YOUR OBJECTIVE: Within the records below, how many lines hold the word "xcount"? Only the number should be returned.

PROVIDED ENTRIES:
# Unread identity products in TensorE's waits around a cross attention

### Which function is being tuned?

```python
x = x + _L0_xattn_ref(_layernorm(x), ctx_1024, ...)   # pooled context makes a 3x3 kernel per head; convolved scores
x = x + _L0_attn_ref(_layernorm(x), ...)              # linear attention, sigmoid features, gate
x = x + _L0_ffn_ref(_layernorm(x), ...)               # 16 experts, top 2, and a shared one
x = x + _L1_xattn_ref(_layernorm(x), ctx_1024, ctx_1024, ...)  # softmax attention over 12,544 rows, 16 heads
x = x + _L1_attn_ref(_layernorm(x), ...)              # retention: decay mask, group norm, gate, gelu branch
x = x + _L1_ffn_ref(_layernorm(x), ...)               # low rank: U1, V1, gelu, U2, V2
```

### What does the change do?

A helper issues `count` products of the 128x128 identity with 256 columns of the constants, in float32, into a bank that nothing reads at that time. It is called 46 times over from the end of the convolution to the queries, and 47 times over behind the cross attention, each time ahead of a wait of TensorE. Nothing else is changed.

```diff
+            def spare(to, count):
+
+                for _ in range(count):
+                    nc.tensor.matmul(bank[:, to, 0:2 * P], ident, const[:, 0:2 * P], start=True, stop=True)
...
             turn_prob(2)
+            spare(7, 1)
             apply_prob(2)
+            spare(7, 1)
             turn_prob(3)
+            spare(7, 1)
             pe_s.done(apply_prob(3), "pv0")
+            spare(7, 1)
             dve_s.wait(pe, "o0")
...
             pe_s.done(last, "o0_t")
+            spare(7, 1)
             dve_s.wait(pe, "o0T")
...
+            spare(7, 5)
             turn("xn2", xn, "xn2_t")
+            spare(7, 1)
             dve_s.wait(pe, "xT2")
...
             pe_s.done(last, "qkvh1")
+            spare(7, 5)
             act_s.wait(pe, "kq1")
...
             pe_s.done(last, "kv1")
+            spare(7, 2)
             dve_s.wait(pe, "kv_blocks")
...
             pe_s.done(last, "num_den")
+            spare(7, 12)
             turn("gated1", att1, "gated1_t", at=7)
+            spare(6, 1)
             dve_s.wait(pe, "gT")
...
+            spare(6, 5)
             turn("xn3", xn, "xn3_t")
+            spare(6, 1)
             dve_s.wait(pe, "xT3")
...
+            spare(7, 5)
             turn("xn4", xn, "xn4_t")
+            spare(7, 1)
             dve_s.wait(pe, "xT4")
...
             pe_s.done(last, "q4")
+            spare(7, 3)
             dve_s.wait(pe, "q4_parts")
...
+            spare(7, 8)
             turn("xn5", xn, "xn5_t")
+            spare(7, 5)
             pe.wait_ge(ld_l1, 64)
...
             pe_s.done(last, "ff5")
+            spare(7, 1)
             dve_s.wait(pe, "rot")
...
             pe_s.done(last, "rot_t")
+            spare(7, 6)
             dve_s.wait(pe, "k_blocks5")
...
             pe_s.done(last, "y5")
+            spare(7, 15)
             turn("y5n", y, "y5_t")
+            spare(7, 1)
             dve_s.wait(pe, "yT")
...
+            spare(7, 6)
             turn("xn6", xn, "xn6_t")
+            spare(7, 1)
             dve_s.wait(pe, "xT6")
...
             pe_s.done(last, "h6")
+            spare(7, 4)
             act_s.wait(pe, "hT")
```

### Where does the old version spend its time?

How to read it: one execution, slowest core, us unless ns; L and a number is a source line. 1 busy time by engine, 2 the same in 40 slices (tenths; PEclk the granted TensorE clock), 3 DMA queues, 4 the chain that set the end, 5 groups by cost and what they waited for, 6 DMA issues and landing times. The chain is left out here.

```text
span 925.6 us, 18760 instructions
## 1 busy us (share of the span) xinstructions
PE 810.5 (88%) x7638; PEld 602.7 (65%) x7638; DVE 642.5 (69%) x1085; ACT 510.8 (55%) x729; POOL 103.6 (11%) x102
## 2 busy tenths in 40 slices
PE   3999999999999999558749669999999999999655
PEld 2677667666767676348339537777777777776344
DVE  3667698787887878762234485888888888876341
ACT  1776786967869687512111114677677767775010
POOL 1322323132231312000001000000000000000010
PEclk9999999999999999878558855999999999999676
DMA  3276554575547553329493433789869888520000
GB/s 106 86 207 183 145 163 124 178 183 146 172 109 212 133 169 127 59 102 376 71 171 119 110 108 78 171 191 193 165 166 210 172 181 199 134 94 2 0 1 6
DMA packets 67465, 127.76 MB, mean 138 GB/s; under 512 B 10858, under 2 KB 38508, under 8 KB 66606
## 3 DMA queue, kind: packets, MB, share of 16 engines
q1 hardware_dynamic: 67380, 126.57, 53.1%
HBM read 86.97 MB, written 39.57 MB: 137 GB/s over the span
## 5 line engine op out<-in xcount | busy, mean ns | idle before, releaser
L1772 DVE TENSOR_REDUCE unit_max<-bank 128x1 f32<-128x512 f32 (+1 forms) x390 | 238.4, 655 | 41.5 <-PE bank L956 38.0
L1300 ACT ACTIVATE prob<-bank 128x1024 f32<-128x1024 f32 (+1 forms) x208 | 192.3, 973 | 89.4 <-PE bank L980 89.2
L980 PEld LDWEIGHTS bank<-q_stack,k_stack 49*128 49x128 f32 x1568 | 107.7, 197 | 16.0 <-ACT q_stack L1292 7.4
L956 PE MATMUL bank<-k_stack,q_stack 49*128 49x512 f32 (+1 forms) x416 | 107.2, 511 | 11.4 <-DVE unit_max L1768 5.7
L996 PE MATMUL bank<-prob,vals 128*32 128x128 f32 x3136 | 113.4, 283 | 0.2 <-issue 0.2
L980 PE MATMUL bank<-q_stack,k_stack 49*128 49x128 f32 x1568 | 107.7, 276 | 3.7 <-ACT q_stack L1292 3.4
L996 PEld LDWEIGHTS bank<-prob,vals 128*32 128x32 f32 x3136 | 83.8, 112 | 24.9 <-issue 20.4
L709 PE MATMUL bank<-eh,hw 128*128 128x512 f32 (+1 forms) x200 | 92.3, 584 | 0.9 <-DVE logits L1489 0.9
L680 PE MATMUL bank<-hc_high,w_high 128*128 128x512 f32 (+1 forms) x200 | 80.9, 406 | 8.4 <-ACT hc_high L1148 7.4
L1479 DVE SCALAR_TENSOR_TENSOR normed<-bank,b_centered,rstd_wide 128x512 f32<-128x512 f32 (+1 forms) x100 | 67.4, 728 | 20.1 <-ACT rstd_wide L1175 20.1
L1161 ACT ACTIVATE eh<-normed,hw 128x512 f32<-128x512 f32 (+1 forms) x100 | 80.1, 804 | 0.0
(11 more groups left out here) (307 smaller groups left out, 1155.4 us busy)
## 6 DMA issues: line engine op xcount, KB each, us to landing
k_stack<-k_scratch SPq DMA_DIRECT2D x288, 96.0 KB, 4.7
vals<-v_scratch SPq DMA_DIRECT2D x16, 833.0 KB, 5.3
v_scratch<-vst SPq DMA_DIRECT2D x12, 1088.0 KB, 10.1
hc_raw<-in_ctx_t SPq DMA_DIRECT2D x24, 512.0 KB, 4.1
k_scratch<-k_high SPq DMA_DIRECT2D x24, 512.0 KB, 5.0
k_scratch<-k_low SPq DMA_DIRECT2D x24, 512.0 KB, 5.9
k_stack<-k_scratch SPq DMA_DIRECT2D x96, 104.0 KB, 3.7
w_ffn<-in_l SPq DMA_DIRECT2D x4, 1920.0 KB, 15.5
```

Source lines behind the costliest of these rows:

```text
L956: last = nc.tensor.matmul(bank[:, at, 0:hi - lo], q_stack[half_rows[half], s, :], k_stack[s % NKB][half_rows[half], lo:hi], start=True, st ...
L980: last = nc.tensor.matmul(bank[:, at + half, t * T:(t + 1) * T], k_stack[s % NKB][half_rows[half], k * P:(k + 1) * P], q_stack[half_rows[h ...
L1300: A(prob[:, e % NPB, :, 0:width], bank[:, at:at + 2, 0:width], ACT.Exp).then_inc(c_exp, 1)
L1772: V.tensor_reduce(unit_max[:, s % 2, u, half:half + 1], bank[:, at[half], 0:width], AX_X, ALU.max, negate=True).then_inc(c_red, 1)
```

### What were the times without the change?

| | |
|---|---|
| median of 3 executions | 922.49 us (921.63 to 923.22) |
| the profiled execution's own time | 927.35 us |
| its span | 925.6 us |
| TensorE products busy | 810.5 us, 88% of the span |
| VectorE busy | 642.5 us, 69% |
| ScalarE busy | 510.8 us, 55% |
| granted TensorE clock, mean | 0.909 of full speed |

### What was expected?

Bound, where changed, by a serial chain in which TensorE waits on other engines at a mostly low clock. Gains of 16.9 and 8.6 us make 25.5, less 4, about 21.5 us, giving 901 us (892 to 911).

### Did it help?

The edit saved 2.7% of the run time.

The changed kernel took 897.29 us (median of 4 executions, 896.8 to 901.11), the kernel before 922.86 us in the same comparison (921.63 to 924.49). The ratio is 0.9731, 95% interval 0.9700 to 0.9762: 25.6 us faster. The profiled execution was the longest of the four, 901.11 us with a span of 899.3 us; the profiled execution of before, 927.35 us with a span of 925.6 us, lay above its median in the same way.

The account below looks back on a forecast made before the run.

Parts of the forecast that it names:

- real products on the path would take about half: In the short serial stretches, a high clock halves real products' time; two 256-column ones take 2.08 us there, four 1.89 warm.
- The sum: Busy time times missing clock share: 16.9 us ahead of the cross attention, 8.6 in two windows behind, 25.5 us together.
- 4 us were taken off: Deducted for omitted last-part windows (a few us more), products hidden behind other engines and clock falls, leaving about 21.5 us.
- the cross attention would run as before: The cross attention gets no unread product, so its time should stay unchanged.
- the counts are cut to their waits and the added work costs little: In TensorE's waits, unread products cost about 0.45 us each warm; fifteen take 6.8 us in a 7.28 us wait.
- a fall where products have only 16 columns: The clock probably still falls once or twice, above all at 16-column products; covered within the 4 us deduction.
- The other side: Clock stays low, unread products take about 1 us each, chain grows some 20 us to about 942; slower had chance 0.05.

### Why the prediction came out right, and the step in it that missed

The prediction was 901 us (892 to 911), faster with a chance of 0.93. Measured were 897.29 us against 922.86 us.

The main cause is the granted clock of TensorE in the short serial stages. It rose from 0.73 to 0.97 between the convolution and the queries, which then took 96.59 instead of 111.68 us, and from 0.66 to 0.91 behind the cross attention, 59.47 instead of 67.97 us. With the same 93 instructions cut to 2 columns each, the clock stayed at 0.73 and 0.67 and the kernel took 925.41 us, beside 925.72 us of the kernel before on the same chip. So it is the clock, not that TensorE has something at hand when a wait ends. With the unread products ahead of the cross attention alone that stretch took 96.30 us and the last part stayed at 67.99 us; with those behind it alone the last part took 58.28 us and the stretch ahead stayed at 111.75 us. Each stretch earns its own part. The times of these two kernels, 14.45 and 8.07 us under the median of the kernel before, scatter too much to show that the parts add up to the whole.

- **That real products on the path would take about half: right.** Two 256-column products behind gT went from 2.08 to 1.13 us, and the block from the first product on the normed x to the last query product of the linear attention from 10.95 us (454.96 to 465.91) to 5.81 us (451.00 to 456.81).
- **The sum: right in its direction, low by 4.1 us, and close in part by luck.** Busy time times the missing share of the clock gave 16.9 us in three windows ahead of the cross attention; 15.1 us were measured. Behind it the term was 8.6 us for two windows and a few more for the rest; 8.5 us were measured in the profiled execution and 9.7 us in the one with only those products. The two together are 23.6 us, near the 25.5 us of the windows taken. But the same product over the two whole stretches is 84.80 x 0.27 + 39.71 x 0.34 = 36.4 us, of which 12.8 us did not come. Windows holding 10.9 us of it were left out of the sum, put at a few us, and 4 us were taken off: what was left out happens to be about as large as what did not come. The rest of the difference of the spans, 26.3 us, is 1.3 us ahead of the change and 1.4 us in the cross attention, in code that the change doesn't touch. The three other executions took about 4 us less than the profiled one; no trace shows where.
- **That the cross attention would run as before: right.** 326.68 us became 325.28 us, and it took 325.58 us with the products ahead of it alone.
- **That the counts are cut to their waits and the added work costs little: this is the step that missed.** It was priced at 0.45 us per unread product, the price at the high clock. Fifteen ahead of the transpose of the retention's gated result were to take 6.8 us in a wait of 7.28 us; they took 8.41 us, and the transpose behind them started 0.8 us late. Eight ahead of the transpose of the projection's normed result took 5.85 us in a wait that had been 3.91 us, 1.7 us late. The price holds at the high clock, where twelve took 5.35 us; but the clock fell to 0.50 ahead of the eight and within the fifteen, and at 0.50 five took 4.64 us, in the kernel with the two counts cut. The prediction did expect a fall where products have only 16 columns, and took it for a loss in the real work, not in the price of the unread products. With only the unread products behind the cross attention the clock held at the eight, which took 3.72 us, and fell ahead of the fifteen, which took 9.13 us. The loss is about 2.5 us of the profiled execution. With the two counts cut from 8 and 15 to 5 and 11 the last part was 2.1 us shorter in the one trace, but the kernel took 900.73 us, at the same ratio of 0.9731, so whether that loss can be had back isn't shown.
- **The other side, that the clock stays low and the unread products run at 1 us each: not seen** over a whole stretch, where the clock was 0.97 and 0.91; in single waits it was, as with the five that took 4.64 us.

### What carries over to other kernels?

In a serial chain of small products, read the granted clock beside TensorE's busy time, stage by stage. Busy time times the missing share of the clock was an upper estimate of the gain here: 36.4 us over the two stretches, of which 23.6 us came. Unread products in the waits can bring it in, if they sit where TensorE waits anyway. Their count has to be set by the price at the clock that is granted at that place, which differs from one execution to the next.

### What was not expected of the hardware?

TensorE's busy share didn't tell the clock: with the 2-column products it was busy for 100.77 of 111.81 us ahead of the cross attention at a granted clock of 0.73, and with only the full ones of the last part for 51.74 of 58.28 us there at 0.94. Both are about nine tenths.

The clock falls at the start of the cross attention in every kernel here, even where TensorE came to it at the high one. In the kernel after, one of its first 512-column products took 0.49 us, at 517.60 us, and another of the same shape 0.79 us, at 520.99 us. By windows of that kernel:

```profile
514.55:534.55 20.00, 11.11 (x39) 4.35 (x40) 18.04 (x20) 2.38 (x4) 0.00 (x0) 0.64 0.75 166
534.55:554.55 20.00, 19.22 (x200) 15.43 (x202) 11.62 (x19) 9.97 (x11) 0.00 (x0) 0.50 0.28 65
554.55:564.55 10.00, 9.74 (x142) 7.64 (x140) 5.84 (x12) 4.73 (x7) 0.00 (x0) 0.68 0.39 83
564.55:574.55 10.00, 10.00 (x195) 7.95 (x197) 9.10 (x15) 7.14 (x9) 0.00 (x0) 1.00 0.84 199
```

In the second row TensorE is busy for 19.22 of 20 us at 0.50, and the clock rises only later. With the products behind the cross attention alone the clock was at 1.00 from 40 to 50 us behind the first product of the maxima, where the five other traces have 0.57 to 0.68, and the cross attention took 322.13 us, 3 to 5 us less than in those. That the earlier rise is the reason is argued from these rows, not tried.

RESULT OF THE TASK: 2